1. はじめに
日本近海では,1986年福徳岡ノ場(以後,FOB)噴火(加藤 1988)から2021年FOB噴火が発生するまでの35年間,大量の軽石を海域へ供給する火山噴火は発生していない.しかし,2021年FOB噴火以前の日本の海岸には,多数の漂着軽石が存在していた(平峰ほか 2022).2021年8月13日,小笠原諸島の海底火山であるFOBが噴火し,その後,海域へ供給された大量の軽石が日本各地に漂着した(吉田ほか 2022;石村ほか 2022).このような軽石の大規模な漂流・漂着は,火山噴火と比較すると低頻度の現象である(Bryan et al. 2012).一方,上述のように,大量の軽石を海域へ供給する火山噴火のない期間が数十年間継続していても,日本の海岸には漂着軽石が認められる.そこで,本研究では,2021年FOB噴火以前に日本列島太平洋岸で採取した漂着軽石を分析対象として,軽石に含まれる火山ガラスの主成分化学組成に基づき給源火山を推定し,大量の軽石を海域へ供給する火山噴火がない期間における漂着軽石の生産・運搬過程を明らかにすることを目的にした.
2. 研究手法
黒潮が沖合に流れる鹿児島県龍郷町手広海岸,宮崎県宮崎市一ツ葉海岸,高知県室戸市灌頂ヶ浜,静岡県下田市吉佐美大浜,千葉県銚子市君ヶ浜の5地点(採取期間:2018年9月〜2019年8月)で採取したすべての軽石(1地点につき50〜228個)に含まれる火山ガラスの主成分化学組成分析を行った.また模式的な広域テフラ試料と過去の海底火山噴火の試料を計20個分析した.分析には高知大学海洋コア総合研究センターの共同利用機器であるEPMA(日本電子株式会社製JXA-8200)を使用した.
3. 結果・考察
軽石に含まれる火山ガラスの主成分化学組成は,5地点の計603個のうち513個が流紋岩質,75個が粗面岩・粗面デイサイト質,15個がデイサイト質であった.給源火山については,一部の漂着軽石が姶良カルデラ,FOB,西表島北北東海底火山(以後,SVI)に由来することがわかった.FOBとSVIの最新噴火は,それぞれ1986年(土出・佐藤 1986)と1924年(関 1927)である.そのため,FOBとSVIに由来する漂着軽石は,少なくともそれらの噴火以前に海域へ供給されたと考えられる.したがって,FOBとSVIに由来する漂着軽石の存在は,1回の火山噴火により大量に漂流した軽石が少なくとも数十〜百年程度は海岸に存在し続けること示している.

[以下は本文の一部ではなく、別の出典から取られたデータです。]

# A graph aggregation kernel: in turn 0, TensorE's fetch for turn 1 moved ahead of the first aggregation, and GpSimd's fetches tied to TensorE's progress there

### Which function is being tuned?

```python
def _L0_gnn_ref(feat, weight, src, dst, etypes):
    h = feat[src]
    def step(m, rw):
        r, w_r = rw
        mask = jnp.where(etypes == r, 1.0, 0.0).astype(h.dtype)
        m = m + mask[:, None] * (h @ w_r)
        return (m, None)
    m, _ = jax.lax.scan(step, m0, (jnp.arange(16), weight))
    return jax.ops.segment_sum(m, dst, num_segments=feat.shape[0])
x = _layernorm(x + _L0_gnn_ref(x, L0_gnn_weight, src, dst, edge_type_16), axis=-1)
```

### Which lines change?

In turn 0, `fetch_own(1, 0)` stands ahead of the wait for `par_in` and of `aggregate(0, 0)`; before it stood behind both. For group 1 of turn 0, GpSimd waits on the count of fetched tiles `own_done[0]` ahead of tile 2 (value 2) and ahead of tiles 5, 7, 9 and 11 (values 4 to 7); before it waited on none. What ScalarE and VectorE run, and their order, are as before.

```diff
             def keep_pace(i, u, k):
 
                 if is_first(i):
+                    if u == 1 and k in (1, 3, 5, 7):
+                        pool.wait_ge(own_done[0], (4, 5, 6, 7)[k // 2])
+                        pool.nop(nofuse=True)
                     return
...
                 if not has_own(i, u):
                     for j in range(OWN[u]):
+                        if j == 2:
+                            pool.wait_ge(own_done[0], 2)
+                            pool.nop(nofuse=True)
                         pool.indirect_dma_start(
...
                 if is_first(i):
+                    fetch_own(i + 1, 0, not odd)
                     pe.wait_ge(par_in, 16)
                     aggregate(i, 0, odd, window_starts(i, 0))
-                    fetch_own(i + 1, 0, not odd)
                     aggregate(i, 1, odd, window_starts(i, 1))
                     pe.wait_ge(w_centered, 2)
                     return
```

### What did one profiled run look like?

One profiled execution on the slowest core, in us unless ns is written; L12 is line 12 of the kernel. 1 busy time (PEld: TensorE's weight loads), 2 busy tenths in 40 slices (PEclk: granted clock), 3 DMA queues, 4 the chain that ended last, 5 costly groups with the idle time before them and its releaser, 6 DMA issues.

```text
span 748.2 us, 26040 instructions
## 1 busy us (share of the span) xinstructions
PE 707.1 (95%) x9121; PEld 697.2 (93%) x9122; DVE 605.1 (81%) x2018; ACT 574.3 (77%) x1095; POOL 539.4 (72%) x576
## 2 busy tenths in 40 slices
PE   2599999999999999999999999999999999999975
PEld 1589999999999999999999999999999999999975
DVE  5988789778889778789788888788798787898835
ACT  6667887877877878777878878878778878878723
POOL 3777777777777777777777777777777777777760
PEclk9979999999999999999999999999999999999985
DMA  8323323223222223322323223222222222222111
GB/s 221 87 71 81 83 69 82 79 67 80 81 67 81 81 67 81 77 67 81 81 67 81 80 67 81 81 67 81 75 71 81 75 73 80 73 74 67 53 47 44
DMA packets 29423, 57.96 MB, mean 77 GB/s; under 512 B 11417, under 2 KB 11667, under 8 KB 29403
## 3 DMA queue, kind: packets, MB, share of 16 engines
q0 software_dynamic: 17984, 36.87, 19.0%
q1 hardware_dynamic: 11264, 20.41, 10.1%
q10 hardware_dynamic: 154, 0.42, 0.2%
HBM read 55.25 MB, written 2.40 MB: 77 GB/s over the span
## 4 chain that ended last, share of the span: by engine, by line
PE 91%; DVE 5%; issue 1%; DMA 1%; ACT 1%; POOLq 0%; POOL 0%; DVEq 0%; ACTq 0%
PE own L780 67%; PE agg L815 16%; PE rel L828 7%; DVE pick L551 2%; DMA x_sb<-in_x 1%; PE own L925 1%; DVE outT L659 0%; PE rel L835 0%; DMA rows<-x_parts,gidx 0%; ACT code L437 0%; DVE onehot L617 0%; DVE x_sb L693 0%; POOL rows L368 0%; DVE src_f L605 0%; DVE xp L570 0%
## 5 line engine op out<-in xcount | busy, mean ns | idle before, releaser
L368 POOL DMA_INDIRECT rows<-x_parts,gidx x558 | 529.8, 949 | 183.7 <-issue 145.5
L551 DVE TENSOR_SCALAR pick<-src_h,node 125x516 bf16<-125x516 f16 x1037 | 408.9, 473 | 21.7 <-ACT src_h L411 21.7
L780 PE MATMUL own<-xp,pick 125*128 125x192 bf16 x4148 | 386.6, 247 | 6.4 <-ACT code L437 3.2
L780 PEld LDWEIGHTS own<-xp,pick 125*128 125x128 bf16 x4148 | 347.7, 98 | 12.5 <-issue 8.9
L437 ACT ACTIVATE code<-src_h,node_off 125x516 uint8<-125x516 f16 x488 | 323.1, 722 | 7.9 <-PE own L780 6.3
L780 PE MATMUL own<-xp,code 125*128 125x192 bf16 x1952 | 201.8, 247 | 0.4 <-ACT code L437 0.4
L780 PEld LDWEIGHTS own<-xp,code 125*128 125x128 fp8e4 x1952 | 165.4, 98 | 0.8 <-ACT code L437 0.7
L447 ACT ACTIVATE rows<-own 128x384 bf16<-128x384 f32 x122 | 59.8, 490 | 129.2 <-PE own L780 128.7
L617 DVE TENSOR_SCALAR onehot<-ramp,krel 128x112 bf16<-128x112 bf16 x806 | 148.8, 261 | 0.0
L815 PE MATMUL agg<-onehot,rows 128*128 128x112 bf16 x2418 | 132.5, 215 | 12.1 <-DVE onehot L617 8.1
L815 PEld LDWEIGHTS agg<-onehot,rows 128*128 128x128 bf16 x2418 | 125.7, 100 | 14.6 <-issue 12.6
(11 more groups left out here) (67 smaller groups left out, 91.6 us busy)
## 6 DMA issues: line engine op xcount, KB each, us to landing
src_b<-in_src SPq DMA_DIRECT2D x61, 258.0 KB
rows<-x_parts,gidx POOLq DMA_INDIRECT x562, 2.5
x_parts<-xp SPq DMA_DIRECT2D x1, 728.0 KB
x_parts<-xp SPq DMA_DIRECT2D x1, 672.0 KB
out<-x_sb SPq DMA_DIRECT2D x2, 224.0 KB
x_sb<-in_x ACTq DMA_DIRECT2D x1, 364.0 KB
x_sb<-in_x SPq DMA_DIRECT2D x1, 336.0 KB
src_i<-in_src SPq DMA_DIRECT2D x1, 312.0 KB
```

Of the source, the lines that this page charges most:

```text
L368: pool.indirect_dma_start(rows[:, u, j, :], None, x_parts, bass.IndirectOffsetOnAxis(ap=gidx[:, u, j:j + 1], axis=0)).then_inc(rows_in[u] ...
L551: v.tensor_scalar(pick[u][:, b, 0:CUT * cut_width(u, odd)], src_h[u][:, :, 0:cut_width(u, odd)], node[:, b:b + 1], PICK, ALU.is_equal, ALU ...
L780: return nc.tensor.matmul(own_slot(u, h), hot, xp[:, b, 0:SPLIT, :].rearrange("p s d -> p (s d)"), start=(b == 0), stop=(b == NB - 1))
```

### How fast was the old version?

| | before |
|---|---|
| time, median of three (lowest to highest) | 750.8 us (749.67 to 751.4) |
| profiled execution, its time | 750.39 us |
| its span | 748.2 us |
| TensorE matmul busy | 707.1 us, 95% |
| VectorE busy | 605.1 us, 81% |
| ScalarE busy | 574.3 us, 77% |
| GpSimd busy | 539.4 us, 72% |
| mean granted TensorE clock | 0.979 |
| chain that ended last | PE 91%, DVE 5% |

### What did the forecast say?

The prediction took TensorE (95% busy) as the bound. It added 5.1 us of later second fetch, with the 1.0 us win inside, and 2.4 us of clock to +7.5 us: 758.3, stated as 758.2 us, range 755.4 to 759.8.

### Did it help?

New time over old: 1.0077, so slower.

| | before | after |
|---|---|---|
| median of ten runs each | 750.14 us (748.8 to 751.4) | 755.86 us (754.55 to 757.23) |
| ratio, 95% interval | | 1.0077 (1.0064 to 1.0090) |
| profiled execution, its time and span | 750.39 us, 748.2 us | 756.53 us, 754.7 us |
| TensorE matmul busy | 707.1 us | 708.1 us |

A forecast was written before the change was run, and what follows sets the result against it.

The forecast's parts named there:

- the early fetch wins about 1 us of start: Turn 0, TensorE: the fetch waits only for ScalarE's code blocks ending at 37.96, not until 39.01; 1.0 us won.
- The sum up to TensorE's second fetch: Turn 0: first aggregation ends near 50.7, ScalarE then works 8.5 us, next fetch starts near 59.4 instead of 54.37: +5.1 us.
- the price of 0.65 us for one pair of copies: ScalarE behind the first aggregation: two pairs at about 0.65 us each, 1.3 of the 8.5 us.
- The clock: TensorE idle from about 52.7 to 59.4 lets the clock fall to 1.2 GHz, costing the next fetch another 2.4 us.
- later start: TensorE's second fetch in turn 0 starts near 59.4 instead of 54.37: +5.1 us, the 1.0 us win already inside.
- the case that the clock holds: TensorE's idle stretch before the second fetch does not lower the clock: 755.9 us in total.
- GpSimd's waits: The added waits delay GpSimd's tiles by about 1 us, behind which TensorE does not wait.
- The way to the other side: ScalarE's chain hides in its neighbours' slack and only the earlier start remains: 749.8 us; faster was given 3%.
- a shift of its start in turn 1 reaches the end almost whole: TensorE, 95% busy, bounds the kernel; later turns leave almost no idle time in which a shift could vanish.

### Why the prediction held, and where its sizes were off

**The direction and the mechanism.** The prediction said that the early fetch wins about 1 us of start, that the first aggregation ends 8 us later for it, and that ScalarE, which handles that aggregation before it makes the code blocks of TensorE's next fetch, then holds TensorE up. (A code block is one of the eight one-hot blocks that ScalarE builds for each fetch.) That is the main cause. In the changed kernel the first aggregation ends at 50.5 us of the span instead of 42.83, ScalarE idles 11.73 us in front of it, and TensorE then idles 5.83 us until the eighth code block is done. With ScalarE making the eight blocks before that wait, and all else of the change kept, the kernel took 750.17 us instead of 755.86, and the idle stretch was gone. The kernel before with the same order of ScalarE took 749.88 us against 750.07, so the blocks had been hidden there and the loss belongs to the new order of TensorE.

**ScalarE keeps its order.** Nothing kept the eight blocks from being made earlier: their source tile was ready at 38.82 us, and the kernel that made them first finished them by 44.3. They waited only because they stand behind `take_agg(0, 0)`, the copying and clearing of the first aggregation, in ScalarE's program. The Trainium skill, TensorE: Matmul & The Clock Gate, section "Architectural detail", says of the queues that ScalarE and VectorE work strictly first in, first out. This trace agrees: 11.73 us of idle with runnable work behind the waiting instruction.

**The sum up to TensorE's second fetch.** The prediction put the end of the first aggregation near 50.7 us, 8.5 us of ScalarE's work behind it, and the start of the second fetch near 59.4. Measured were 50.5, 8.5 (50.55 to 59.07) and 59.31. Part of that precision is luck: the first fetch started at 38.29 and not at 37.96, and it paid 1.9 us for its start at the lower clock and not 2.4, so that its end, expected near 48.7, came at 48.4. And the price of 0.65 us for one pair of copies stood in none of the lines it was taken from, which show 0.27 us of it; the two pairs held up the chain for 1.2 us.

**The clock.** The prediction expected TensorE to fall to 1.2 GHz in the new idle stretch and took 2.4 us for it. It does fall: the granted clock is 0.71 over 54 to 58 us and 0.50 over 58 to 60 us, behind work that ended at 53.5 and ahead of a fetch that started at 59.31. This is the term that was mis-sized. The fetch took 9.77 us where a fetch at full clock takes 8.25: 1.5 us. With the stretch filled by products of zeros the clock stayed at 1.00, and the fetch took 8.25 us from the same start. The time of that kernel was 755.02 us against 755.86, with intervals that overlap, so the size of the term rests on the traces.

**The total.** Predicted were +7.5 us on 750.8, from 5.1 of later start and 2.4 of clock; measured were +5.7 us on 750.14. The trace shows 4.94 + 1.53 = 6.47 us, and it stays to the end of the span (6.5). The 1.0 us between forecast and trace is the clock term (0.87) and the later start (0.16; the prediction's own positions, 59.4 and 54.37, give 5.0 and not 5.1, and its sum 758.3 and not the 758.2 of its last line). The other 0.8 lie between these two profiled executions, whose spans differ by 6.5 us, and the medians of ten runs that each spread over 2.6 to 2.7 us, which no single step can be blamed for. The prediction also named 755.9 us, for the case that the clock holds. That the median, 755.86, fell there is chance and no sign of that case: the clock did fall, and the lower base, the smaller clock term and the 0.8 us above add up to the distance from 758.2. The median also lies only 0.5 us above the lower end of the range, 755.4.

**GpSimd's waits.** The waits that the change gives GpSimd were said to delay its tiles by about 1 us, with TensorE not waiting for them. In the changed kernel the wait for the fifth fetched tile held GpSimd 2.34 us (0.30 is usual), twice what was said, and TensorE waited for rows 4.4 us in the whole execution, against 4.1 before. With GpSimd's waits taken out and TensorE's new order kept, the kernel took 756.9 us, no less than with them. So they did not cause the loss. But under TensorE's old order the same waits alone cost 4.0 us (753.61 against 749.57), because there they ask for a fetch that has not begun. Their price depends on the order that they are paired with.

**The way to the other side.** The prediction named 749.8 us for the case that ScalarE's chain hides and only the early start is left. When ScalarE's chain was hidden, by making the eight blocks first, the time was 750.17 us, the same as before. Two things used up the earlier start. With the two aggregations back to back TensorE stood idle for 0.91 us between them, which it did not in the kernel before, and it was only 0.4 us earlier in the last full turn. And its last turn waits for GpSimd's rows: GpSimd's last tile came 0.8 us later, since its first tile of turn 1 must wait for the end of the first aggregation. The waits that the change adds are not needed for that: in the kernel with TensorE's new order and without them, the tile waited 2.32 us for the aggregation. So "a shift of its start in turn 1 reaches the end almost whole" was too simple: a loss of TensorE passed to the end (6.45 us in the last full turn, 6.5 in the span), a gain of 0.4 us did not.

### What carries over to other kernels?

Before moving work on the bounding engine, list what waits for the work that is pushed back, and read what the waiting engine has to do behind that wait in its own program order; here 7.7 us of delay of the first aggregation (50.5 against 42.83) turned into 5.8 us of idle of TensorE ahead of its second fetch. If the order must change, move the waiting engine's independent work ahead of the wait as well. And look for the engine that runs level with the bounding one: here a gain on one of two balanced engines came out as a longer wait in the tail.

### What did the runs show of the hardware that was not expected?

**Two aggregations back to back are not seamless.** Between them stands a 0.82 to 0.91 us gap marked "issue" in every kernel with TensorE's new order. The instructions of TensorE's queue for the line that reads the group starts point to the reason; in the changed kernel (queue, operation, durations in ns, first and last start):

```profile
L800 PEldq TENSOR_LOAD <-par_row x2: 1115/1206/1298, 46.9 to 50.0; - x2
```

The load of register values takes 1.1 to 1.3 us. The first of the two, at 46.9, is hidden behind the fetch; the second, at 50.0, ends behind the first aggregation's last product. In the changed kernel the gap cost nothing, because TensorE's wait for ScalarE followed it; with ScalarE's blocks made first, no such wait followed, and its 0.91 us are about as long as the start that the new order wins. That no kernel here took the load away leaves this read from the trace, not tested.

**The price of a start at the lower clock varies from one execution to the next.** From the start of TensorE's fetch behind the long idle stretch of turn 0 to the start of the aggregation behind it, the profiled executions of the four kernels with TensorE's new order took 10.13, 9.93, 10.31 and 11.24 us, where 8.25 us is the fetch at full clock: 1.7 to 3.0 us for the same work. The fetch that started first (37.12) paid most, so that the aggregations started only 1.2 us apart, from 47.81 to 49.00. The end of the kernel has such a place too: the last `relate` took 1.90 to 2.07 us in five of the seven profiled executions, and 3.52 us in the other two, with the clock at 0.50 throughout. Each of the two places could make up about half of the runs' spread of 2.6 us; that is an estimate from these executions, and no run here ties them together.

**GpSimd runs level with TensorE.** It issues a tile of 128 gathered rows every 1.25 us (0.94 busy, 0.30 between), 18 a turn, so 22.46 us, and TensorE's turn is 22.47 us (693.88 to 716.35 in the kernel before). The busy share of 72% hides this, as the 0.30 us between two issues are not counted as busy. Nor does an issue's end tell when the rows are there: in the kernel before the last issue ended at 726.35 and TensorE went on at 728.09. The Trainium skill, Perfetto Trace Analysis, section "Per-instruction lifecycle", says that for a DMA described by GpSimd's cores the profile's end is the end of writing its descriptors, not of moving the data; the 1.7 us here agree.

九州南部の姶良カルデラに由来する漂着軽石は,「噴火直後に漂流したものである可能性」と「一次堆積の火砕流堆積物に含まれる軽石が最近の斜面物質移動により海域へ流入したものである可能性」が考えられる.約3万年前に姶良カルデラで発生したAT噴火に伴い噴出した火砕流堆積物は,給源付近で火砕流台地(シラス台地)を構成しており,給源付近の河川沿いや海岸沿いでは軽石を含む火砕流堆積物が広く露出している(Aramaki 1984,宝田ほか 2022).軽石の浮遊可能時間を考慮すると,火砕流堆積物に含まれる軽石が最近の斜面物質移動により海域へ流入したものである可能性が高いと考えられる.
4. まとめ
2021年以前に太平洋岸の5地点で採取した軽石を分析したところ,一部の軽石が姶良カルデラなどの大規模火砕流堆積物等を有する火山に由来すること,近年噴火が発生した海底火山(FOB・SVI)に由来することがわかった.火山周辺に大規模火砕流堆積物を有する火山からは,一次堆積の火砕流堆積物に含まれる軽石の再移動により継続的に海域へ軽石が供給されている可能性が考えられた.近年噴火が発生した海底火山由来の漂着軽石の存在からは,1回の噴火により大量に漂流・漂着した軽石が少なくとも数十〜百年は海岸に存在し続ける可能性が示された.